“Arabella” at the Deutsche Oper: stay slim despite the sound of whipped cream
Some things remain incomprehensible at this “Arabella” premiere at the Deutsche Oper – and that does not necessarily concern the artistic side. Why do Donald Runnicles and the orchestra of the house only get such faint applause, interspersed with half-suppressed, almost stuck in the birthing process, but clearly audible boos? They don’t deserve it: Three and a half hours have just ended with a lush, blooming Strauss sound, with a sound of whipped cream that retains a certain slimness despite all the calories, that doesn’t make everything sugary. Such a balance is not so easy to find with the late Richard Strauss.
Which of course is also due to the enormous string apparatus. When, in this last collaboration, Hugo von Hofmannsthal demands from Strauss a deliberate “less music as a result of spiritual insight into art”, a “self-restraint in the knowledge of abundance”, one has to say that this was a complete failure. “Arabella” didn’t turn out to be a cheerful operetta, a mirror-inverted “Rosenkavalier” that the two of them may have had in mind at first. Instead, a hermaphrodite structure: a buffa opera with an oversized orchestra, nostalgically set in the 19th century, created in the late 1920s, apparently sealed off from the liberal trends of the Weimar period, which nevertheless penetrate through fine pores.

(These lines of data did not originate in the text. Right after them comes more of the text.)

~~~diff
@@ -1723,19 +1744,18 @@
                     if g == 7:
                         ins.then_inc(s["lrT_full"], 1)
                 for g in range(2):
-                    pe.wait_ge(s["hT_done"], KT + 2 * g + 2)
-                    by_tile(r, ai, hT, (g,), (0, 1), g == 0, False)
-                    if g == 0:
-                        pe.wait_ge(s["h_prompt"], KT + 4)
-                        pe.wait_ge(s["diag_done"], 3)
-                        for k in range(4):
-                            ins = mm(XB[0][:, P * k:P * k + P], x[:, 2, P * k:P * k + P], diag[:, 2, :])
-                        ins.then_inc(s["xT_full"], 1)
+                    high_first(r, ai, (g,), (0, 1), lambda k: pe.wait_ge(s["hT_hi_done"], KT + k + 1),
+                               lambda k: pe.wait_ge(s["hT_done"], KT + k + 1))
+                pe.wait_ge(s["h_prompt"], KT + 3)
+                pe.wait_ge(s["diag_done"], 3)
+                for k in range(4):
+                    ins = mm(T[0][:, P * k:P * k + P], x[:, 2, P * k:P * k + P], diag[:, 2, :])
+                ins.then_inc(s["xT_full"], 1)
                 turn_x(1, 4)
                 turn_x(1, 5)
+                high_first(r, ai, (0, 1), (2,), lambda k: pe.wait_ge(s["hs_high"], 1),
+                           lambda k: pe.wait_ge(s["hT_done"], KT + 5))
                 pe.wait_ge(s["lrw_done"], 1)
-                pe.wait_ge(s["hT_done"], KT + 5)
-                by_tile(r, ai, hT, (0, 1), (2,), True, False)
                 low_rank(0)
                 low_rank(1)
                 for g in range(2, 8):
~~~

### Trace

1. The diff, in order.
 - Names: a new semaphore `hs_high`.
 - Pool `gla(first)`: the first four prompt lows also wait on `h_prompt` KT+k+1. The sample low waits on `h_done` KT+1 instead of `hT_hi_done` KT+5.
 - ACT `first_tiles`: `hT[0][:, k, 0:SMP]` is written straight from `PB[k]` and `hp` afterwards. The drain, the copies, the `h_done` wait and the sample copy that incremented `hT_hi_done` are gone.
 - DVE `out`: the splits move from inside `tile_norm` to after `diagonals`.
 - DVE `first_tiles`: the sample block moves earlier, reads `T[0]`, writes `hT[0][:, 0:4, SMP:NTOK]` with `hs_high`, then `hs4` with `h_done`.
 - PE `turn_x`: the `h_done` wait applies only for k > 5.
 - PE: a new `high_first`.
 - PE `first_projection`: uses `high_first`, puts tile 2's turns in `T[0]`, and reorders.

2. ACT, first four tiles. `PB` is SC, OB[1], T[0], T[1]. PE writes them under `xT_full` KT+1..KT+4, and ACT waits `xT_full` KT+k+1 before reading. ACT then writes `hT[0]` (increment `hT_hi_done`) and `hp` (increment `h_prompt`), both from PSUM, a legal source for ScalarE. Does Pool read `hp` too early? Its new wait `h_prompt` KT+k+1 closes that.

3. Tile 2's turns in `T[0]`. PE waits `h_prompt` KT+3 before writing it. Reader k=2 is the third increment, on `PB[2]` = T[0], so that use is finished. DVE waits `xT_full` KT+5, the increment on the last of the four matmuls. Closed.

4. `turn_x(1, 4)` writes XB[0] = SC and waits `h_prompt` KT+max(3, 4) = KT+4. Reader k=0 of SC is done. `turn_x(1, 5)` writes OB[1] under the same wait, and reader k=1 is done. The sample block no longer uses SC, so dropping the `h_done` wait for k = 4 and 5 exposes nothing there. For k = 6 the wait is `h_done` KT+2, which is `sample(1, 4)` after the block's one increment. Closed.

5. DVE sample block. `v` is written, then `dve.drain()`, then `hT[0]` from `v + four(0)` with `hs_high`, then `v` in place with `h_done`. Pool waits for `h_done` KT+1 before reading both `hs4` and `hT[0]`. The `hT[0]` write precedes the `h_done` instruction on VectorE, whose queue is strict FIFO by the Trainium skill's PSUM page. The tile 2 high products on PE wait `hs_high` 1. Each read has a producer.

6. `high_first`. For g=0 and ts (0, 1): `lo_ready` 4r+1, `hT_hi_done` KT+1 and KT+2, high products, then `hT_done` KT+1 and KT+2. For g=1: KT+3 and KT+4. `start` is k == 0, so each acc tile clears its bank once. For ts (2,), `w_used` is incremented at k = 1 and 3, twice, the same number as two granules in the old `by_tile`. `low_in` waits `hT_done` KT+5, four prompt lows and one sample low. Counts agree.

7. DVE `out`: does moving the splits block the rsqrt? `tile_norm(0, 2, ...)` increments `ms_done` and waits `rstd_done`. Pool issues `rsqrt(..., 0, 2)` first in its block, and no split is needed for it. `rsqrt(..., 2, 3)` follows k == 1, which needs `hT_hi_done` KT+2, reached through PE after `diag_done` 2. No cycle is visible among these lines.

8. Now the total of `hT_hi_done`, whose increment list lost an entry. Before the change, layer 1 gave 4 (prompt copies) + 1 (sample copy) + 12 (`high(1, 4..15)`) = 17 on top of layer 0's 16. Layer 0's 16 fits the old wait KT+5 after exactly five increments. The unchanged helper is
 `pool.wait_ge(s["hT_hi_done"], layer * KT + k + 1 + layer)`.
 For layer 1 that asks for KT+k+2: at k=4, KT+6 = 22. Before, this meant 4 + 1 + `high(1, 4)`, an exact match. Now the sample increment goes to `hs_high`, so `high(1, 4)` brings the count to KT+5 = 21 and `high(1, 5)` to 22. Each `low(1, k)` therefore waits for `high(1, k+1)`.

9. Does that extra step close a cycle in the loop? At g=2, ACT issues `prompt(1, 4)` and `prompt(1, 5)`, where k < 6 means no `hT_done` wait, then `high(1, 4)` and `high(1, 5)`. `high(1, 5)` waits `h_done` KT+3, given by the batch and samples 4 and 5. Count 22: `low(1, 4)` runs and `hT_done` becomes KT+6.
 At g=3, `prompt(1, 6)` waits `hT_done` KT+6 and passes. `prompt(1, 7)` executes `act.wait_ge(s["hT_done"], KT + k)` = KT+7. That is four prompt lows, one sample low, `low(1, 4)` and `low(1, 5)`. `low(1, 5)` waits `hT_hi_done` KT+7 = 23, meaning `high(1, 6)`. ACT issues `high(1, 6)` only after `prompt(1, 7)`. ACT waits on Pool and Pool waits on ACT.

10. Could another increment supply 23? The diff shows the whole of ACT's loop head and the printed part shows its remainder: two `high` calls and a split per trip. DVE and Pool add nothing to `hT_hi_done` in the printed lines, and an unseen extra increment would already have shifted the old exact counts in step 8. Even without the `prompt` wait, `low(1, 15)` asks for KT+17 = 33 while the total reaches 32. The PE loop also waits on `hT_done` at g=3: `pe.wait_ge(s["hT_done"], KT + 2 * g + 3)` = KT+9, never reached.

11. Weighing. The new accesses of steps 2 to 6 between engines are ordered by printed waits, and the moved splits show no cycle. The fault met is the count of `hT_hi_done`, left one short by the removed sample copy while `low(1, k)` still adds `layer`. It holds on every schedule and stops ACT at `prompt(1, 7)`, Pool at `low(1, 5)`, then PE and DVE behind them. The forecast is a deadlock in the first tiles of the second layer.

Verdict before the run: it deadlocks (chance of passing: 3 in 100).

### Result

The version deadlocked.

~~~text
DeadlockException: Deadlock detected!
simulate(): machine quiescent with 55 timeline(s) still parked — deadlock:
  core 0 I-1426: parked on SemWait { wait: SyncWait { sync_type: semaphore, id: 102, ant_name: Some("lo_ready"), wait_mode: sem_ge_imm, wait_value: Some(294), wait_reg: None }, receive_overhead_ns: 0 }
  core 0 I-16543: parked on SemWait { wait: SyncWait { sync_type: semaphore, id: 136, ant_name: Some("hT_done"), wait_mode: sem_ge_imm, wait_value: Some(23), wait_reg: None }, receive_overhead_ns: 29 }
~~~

Cross-dressing and fluid identities
This is exactly what interested director Tobias scratches – since his Bayreuth fag “Tannhäuser” – traded highly: “Arabella”, according to his thesis, is more than a favorite play of the Nazis. (Which does not speak against a work per se anyway, Beethoven’s liberation opera “Fidelio” was also valued by Hitler.) It is pervaded by images of men and women that change over the course of the piece, by cross-dressing and fluid identities.
Above all, of course, in the character of Zdenka, Arabella’s sister, who is dressed in boys’ clothes by her father, the impoverished Count Waldner, and called Zdenko – because there is not enough money to outfit both daughters appropriately. Later, in the dark hotel room, when she surrenders to Matteo—a woman playing a man playing a woman (it’s complicated!)—gender identities begin to erode like sand sculptures during a thunderstorm.
scratches and his set designer Rainer Sellmaier present a timeline. In the first act, where traditional moral concepts still prevail, we see the purest Biedermeier, as if Otto Schenk had staged it: turned hotel furniture, plush, upholstered furniture, skirts, patricides. Broken by the fact that there is singing in a proscenium stage on the actual stage. And we see live videos like those used by Frank Castorf at the Volksbühne ten years ago.
The videos are black and white, washed out, dark
Better then though. These videos hardly help to better recognize what is happening, which is quite far away. They are black and white, washed out, dark, sometimes badly filmed, sometimes you only see legs. Since it cannot be assumed that anything is happening here without intention, it is probably Kratz’s attempt to historicize the first act, to make the epoch recognizable as already mediated by countless black-and-white films.
In the second act, the 1920s moves into the present at breakneck speed, suddenly someone is dancing the Charleston, Nazis appear and do what Nazis do: they kick. At some point the first character has a smartphone in his hand. In the third act, the stage is practically empty and white. But the sweetness of the sound from the Graben leaves no doubt that we are still in a Strauss opera.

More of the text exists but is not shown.